Submitted to: Communications Biology
Publication Type: Peer Reviewed Journal
Publication Acceptance Date: 1/23/2024
Publication Date: 2/12/2024
Citation: Kambhampati, S., Hubbard, A.H., Koley, S., Gomez, J.D., Marsolais, F., Evans, B.S., Young, J.D., Allen, D.K. 2024. SIMPEL: using stable isotopes to elucidate dynamics of context specific metabolism. Communications Biology. 7. Article 172. https://doi.org/10.1038/s42003-024-05844-z.
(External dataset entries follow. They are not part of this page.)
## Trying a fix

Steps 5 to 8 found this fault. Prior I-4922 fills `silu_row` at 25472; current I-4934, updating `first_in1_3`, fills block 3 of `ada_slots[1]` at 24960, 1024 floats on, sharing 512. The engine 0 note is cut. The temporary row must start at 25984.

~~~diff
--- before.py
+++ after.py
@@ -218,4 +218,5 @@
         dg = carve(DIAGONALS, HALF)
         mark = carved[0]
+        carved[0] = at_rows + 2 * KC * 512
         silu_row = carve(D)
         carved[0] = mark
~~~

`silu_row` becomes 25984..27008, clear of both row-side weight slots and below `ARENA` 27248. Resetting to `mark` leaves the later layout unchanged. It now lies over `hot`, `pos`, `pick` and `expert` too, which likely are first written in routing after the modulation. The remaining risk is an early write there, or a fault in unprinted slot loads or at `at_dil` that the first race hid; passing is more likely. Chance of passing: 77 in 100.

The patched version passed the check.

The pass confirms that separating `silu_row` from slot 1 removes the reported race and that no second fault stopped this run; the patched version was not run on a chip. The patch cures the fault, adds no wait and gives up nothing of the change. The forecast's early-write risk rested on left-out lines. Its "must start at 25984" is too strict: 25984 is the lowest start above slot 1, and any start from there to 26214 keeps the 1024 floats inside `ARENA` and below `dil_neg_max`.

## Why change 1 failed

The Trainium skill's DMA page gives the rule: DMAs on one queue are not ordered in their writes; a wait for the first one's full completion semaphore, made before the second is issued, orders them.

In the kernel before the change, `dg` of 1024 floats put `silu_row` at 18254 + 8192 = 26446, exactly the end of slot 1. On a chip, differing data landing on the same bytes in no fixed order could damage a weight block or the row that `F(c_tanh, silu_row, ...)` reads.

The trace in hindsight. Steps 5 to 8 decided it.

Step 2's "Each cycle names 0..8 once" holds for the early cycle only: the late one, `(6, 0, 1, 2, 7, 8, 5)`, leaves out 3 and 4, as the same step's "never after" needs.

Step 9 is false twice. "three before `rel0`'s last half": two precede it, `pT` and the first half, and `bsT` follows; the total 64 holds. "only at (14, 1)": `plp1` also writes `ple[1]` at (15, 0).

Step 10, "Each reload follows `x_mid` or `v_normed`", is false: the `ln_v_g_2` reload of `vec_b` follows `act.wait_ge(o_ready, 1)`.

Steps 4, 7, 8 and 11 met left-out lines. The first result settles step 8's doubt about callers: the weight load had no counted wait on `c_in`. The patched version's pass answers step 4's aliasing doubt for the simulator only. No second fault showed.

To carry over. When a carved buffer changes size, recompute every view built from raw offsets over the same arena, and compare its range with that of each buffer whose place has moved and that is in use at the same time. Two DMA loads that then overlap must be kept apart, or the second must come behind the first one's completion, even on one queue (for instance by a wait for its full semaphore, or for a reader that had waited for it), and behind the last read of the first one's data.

DOI: https://doi.org/10.1038/s42003-024-05844-z

Interpretive Summary: The flows of metabolite through plant cells result in the production of valuable products including protein and oil, and also accommodate environmental conditions that allow plants to grow. Analyzing the many metabolites in a cell is challenging and laborious without the aid of tools to automate the process. Here, we developed a tool to automate the peak selection and identification process for cellular metabolites. The tool brings to bear the capacity of cutting edge instruments to sensitively identify and quantify peaks that correspond to metabolites with isotopic labeling that is an important experimental tool to analyze cell products. Leveraging these tools with genetic experiments will improve our capacity to understand plant metabolism and augment plants to make products for human needs.
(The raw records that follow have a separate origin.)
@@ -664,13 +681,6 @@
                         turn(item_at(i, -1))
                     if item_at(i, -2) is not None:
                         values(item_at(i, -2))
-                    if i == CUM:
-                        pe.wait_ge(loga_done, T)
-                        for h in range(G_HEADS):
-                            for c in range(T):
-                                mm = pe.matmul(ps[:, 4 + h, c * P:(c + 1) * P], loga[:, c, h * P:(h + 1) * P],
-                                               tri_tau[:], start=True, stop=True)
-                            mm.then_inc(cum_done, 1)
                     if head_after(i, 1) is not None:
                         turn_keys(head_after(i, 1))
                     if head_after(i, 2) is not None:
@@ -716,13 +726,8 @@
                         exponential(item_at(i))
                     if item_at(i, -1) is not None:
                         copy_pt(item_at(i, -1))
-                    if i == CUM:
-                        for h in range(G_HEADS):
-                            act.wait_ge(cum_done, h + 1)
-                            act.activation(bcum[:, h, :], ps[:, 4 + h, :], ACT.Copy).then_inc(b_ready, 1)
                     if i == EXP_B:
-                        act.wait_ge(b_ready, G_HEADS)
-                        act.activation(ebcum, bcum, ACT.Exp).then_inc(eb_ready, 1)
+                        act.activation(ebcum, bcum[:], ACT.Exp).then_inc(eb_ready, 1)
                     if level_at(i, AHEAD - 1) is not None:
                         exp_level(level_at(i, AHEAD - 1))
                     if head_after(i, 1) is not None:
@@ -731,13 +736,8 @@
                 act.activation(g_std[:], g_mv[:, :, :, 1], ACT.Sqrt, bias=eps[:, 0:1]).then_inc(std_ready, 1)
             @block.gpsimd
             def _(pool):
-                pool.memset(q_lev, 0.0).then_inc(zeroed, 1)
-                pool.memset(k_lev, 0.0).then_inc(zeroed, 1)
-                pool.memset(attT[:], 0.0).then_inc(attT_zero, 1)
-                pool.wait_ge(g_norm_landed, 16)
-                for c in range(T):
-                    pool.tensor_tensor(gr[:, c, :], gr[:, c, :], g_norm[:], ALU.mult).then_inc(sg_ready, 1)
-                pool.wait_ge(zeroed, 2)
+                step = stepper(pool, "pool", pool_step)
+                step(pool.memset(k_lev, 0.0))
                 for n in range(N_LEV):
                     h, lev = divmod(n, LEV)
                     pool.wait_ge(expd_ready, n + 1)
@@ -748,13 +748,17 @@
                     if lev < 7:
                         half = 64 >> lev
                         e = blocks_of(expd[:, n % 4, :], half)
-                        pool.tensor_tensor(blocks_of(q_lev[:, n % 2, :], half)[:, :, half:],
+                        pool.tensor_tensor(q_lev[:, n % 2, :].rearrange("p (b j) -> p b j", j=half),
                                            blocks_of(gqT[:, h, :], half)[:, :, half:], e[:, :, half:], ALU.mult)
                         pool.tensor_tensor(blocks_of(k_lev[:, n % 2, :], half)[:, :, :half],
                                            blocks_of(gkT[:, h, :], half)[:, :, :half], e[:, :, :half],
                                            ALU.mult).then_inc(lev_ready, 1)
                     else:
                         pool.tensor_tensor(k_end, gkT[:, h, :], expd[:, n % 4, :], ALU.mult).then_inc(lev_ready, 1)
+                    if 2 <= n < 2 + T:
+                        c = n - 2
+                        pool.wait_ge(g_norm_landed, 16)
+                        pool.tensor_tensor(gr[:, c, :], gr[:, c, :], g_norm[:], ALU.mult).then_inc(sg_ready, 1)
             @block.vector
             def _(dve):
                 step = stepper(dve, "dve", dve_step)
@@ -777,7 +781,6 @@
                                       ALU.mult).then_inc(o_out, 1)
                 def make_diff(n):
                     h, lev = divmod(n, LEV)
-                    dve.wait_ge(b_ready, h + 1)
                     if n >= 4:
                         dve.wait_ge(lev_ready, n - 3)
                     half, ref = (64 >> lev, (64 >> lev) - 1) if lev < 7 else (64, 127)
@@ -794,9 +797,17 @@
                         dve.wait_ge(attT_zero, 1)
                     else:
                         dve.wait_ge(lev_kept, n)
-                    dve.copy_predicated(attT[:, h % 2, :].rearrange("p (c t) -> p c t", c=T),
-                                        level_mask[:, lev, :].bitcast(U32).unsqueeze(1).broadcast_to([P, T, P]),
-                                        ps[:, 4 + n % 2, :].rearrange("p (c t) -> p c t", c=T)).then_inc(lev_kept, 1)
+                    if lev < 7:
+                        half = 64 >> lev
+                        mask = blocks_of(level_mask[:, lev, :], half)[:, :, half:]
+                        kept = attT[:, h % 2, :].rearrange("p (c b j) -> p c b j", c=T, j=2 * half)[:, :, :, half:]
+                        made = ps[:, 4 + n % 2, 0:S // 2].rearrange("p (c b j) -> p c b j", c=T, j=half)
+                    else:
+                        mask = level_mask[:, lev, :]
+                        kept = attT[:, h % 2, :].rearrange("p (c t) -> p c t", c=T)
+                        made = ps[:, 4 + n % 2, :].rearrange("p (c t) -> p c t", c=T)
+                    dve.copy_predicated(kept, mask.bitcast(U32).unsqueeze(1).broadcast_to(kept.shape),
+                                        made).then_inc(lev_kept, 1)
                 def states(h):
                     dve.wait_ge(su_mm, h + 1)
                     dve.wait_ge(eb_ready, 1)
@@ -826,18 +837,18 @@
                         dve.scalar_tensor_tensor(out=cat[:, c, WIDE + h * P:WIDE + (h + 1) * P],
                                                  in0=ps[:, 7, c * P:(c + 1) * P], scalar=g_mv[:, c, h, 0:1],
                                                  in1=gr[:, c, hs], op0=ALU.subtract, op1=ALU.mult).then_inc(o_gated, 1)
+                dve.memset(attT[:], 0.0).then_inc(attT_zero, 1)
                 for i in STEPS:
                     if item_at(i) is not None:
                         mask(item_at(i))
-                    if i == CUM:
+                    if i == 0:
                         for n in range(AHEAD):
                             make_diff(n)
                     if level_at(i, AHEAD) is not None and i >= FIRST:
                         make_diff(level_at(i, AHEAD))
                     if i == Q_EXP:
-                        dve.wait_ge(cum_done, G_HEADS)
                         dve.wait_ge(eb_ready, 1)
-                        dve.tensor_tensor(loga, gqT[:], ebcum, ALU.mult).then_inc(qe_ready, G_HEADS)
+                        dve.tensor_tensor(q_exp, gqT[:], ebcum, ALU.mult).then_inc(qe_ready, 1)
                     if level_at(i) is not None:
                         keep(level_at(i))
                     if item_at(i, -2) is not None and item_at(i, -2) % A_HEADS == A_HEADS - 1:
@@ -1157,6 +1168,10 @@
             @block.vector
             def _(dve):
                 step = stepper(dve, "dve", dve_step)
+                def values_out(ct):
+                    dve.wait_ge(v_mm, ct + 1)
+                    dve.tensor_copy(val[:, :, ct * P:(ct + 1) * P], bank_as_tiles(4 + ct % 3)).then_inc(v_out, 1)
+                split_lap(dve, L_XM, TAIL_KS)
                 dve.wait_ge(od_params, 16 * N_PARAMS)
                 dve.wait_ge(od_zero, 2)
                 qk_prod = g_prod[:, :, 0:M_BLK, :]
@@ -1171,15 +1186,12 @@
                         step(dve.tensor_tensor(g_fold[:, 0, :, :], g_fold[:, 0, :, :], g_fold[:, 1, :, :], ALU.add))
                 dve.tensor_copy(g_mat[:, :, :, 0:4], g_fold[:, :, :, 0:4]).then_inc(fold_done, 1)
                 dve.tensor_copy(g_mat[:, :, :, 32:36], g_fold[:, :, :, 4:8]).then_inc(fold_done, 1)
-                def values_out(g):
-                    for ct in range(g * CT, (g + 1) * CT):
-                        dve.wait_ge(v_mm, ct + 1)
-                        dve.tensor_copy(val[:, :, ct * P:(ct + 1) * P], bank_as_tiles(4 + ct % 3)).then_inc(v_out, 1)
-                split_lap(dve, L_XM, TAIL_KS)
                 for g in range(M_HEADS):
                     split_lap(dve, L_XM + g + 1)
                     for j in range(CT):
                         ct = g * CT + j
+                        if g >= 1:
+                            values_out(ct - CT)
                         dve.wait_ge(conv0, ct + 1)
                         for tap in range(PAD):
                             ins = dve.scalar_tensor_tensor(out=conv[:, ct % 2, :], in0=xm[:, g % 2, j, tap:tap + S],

Technical Abstract: The capacity to leverage high resolution mass spectrometry (HRMS) with transient isotope labeling experiments is an untapped opportunity to derive insights on context-specific metabolism, that is difficult to assess quantitatively. Tools are needed to comprehensively mine isotopologue information in an automated, high-throughput way without errors. We describe a tool, Stable Isotope-assisted Metabolomics for Pathway Elucidation (SIMPEL), to simplify analysis and interpretation of isotope-enriched HRMS datasets. The efficacy of SIMPEL is demonstrated through examples of central carbon and lipid metabolism. In the first description, a dual-isotope labeling experiment is paired with SIMPEL and isotopically nonstationary metabolic flux analysis (INST-MFA) to resolve fluxes in central metabolism that would be otherwise challenging to quantify. In the second example, SIMPEL was paired with HRMS-based lipidomics data to describe lipid metabolism based on a single labeling experiment. Available as an R package, SIMPEL extends metabolomics analyses to include isotopologue signatures necessary to quantify metabolic flux.